Global spending on mobile advertising spending is forecast to reach $18bn this year, up almost 40 per cent from the estimated $13.1bn in 2013, according to new research from Gartner. Within the next three years the market is expected to grow to $41.9bn, with display formats dominating volumes but video showing the highest growth.

But it is forecast to be a turbulent time for the industry, as increased use of mobile sites will saturate the market with inventory (a case of too much of a good thing?), which could lower asking rates. Yet the popularity of the medium, coupled with better advertiser support and higher video traffic, should eventually improve revenues.

“Over the next few years, growth in mobile advertising spending will slow due to ad space inventory supply growing faster than demand, as the number of mobile websites and applications increases faster than brands request ad space on mobile device screens,” said Stephanie Baghdassarian, research director at Gartner. “However, from 2015 to 2017, growth will be fuelled by improved market conditions, such as provider consolidation, measurement standardisation and new targeting technologies, along with a sustained interest in the mobile medium from advertisers.”

It also looks like mobile Web is finally catching up with Apps, thanks to HTML5, although the roll-out of new mobile sites is taking longer to impact the market. Baghdassarian says that mobile display ad formats will remain the single biggest category of ads, although there will be a shift to mobile Web display after several years of higher growth in in-App display.

“North America is the region with the strongest general advertising focus and investment. It is also the region where online advertising is most mature,” said Mike McGuire, research VP at Gartner. “Overall advertising budgets are the highest, so when a portion shifts to mobile, in a multiplatform approach, it immediately impacts the market’s scale.”

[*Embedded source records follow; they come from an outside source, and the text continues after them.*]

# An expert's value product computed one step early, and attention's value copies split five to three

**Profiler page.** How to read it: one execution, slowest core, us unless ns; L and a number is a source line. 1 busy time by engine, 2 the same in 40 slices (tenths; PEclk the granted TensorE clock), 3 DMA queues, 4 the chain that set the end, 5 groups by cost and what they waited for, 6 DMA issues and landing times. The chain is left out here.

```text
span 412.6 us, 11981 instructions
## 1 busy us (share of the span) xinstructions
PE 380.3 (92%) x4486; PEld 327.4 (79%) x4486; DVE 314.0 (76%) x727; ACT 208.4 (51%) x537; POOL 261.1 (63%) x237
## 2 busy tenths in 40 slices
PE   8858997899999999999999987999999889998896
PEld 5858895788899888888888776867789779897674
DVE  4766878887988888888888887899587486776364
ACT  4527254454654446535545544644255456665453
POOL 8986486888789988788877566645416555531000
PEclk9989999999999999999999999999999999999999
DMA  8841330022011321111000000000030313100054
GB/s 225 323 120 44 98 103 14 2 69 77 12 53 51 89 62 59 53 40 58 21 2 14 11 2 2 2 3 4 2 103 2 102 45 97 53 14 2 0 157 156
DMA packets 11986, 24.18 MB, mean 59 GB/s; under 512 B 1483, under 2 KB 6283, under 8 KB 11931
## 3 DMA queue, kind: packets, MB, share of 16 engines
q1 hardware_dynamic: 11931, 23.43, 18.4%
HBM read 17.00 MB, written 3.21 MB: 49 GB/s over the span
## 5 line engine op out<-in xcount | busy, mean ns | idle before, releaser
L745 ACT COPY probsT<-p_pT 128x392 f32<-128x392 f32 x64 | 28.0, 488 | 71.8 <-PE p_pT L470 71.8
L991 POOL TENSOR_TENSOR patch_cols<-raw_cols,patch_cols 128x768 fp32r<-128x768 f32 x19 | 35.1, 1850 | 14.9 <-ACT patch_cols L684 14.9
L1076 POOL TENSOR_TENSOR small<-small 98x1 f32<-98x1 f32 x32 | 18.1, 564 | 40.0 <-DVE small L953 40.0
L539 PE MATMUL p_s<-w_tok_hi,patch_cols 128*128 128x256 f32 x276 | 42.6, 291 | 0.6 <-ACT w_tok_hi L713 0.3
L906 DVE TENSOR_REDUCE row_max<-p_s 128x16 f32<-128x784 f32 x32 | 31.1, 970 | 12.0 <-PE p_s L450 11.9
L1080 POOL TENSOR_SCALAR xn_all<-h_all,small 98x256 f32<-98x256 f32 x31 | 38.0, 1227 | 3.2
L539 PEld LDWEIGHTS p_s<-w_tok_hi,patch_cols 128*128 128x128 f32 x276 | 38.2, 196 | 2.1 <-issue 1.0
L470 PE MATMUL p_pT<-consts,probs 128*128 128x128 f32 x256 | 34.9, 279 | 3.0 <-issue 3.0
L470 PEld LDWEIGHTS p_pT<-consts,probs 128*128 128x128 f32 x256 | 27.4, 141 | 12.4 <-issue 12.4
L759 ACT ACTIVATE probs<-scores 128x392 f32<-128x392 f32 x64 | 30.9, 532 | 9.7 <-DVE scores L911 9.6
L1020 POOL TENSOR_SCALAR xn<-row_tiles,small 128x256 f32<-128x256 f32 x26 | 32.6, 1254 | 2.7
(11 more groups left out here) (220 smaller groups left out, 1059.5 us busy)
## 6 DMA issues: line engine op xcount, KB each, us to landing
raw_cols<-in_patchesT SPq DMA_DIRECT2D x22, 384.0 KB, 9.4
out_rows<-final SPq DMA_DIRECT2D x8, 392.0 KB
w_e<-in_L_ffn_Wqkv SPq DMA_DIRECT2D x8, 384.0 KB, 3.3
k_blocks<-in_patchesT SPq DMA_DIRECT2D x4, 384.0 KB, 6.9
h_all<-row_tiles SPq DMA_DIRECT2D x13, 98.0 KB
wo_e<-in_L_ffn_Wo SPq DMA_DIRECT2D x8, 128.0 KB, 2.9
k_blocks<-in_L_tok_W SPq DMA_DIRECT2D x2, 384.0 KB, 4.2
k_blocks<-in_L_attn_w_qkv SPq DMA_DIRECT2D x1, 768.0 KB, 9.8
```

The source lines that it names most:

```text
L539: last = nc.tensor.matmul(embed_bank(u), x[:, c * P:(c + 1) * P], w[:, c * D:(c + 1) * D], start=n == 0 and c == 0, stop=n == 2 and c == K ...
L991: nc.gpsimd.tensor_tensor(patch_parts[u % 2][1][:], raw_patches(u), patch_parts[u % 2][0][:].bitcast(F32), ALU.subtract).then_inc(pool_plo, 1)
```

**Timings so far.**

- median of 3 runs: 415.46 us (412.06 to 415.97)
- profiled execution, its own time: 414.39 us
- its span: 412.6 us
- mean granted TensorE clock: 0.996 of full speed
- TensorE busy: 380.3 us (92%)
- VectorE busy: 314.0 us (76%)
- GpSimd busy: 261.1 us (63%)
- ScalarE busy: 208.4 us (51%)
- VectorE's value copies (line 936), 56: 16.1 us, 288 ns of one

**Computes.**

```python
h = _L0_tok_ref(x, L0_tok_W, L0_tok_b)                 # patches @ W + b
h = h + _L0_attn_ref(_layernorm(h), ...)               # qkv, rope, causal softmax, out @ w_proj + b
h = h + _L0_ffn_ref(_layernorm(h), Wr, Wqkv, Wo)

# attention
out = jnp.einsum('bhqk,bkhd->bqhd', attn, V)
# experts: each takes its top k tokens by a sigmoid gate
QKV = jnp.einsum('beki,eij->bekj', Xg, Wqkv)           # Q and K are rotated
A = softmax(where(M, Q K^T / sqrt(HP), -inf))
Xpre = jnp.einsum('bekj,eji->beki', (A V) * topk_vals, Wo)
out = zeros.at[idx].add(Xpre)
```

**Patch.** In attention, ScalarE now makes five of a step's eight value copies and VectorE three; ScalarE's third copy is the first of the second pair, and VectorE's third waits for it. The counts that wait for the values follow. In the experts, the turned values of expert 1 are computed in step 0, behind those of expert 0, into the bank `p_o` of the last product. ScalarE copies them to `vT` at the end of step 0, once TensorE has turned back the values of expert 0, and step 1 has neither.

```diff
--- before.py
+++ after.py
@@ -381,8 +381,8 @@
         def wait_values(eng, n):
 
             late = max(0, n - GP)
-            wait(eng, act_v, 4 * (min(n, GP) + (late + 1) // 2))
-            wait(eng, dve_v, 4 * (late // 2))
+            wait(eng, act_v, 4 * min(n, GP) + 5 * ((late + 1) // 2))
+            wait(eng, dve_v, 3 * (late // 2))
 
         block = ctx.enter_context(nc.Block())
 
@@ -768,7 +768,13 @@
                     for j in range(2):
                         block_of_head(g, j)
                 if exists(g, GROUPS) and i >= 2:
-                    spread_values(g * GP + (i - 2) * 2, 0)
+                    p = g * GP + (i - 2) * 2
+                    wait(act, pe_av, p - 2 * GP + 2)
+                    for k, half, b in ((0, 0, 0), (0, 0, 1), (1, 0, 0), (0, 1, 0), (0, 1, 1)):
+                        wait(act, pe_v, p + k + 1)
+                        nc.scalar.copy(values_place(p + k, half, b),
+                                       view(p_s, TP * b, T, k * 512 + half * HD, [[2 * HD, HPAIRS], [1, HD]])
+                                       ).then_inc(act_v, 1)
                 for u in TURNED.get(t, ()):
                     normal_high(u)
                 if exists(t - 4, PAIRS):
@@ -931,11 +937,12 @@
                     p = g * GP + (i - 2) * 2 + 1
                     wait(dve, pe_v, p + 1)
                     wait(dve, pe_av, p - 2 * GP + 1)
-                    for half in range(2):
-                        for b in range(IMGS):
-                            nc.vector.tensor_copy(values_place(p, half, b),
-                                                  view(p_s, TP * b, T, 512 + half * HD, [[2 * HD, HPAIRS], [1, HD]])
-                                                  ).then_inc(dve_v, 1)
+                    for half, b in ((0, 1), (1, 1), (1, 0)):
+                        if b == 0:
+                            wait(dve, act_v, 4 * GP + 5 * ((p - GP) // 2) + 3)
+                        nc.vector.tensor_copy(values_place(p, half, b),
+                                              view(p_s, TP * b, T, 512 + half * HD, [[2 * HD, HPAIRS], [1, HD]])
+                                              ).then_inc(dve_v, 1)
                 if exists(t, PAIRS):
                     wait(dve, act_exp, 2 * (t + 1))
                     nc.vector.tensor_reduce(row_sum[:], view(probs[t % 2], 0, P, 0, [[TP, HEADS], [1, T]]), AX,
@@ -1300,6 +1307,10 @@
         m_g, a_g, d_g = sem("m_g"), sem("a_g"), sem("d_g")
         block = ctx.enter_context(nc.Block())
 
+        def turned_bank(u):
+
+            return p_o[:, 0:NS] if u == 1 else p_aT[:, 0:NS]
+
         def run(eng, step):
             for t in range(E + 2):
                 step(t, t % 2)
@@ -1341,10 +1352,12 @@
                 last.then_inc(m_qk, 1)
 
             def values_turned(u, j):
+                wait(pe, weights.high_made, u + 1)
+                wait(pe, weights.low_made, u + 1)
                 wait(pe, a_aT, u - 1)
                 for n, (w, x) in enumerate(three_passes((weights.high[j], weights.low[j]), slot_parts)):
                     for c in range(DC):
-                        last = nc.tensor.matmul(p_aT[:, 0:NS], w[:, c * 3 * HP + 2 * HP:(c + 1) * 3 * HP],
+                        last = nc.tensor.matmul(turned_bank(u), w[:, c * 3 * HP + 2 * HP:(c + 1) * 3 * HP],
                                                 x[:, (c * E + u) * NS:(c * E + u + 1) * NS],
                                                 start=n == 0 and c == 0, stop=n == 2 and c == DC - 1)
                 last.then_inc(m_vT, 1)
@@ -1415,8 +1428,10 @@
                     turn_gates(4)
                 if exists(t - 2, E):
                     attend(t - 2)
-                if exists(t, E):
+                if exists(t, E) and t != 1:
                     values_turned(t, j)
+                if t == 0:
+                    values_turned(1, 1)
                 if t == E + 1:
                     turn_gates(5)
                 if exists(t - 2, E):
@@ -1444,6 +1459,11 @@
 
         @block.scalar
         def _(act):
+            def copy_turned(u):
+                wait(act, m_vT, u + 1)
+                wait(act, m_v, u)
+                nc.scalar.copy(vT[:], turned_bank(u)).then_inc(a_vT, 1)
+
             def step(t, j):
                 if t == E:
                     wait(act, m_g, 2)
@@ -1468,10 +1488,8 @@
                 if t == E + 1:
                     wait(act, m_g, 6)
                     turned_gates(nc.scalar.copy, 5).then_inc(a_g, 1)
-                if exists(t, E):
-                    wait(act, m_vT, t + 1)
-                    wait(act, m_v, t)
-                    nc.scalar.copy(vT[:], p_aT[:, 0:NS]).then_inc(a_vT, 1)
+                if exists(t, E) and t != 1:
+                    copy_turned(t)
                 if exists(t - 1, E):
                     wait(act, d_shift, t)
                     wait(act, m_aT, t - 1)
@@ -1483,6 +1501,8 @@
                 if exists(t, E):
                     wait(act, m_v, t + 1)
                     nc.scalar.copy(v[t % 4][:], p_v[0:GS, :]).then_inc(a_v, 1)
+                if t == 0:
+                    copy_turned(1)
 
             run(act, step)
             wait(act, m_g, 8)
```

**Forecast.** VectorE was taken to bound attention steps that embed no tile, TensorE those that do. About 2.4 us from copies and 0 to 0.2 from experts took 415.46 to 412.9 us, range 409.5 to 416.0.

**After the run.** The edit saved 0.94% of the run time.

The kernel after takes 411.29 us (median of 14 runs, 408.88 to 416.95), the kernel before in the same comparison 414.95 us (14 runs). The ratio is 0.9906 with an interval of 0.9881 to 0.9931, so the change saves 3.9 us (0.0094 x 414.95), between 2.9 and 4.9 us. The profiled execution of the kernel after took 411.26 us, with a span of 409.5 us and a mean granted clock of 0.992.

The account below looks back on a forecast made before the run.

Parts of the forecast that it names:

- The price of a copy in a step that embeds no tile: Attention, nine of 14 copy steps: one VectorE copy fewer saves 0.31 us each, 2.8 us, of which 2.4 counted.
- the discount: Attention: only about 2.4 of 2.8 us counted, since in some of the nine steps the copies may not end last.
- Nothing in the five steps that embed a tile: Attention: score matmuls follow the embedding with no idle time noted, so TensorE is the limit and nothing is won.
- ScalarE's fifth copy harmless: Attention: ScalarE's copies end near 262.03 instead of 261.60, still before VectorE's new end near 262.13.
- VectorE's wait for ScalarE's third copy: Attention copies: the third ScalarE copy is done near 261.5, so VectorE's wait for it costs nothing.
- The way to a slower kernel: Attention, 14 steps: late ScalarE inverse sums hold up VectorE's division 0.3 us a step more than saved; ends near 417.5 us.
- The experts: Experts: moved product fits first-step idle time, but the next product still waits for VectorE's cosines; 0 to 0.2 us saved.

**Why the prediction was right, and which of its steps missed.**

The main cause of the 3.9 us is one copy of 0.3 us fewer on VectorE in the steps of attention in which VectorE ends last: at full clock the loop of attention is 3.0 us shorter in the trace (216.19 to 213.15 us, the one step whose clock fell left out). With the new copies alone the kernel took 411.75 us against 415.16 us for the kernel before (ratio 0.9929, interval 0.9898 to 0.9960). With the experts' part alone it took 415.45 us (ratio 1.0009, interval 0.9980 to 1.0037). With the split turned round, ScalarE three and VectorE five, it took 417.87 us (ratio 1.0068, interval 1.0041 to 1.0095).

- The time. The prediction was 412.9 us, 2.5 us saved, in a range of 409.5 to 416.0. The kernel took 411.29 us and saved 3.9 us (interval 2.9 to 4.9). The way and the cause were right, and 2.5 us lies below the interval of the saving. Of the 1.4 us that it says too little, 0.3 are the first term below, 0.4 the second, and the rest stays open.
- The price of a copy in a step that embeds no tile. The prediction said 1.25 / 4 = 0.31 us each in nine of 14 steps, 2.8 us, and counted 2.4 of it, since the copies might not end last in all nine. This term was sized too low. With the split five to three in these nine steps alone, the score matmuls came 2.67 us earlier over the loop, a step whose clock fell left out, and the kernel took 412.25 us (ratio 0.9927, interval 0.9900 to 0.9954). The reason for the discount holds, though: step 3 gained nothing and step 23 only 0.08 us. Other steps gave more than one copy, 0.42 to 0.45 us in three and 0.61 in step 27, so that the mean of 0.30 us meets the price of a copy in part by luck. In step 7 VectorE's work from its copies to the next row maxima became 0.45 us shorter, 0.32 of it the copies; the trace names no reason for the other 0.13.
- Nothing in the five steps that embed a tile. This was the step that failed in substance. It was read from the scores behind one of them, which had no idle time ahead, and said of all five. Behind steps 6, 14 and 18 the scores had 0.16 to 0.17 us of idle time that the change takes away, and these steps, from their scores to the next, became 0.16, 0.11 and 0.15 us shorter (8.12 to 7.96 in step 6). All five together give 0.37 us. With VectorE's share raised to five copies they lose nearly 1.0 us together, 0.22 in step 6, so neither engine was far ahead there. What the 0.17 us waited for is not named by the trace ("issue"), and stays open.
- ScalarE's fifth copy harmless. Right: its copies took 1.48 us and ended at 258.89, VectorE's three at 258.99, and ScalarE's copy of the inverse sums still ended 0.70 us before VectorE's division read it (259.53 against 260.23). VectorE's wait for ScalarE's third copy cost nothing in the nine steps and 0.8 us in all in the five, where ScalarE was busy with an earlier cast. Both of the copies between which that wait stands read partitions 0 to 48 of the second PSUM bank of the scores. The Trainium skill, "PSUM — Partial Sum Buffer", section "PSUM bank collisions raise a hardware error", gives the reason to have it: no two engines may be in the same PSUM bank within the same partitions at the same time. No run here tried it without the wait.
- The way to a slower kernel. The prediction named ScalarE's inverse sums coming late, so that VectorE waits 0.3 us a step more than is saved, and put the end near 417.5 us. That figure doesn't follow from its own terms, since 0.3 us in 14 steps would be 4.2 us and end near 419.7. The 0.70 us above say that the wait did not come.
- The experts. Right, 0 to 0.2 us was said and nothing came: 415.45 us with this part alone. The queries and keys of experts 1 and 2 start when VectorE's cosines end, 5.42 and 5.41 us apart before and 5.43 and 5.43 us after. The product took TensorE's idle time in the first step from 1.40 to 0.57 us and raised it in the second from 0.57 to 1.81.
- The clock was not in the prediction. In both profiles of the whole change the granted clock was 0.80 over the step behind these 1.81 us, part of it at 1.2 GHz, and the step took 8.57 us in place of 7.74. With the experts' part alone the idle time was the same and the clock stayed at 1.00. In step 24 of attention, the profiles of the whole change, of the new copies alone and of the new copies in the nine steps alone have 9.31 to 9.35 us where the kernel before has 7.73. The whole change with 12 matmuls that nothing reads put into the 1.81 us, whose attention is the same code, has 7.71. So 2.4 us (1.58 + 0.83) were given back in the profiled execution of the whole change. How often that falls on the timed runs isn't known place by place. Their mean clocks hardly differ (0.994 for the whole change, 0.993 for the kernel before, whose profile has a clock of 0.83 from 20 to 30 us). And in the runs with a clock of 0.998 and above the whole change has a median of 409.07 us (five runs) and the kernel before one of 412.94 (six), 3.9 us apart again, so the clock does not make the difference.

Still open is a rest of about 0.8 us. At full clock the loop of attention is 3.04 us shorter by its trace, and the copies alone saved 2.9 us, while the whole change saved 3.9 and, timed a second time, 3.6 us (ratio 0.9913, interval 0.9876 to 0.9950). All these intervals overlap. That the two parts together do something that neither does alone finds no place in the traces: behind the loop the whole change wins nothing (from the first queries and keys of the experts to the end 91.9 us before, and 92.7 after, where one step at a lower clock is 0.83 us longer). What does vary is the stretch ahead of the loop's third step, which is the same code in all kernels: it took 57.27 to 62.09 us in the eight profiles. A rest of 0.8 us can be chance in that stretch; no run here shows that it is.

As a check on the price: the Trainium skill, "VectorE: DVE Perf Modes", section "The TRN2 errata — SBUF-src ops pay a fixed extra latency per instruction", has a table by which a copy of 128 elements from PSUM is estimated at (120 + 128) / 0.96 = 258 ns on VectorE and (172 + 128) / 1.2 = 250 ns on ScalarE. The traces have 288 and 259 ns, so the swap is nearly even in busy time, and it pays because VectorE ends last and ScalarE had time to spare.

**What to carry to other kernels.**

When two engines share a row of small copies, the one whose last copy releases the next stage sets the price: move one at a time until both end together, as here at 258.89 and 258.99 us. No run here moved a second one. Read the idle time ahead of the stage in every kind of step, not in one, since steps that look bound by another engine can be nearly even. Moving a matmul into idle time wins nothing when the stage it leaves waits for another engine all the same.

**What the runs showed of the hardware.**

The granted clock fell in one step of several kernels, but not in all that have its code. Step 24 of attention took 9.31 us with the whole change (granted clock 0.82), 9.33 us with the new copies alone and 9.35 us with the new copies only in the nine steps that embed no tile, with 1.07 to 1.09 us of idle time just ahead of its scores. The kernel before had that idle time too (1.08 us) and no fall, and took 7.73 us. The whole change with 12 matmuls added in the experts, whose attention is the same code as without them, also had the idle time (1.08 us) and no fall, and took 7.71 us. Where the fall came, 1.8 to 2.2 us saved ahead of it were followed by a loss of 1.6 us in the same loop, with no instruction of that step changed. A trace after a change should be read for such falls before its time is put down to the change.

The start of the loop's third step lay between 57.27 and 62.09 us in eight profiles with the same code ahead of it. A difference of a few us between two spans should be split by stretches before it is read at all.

Western Europe’s market for mobile advertising will remain similar to North America's, although at a lower scale. Asia/Pacific and Japan is the most mature region for mobile advertising, and therefore growth will slow between 2012 and 2017, averaging 30 per cent a year. Gartner expects the high-growth economies of China and India to contribute increasingly to mobile advertising growth in the near future as their expanding middle classes present attractive markets for global and local brands.

“The mobile channel will become more and more integrated into 360-degree advertising campaigns, eating up budget historically allocated to print and radio advertising,” said Ms. Baghdassarian.

Meanwhile, Google announced that it had removed more than 350m “bad ads” from its systems in 2013 – a significant increase from the 220m miscreants removed in 2012 (this covers all online advertising with Google, not just mobile). However, the number of advertisers it disabled dropped from 850,000 in 2012 to around 270,000 last year. It also blacklisted more than 200,000 publisher pages and disapproved more than 3m attempts to join its AdSense network.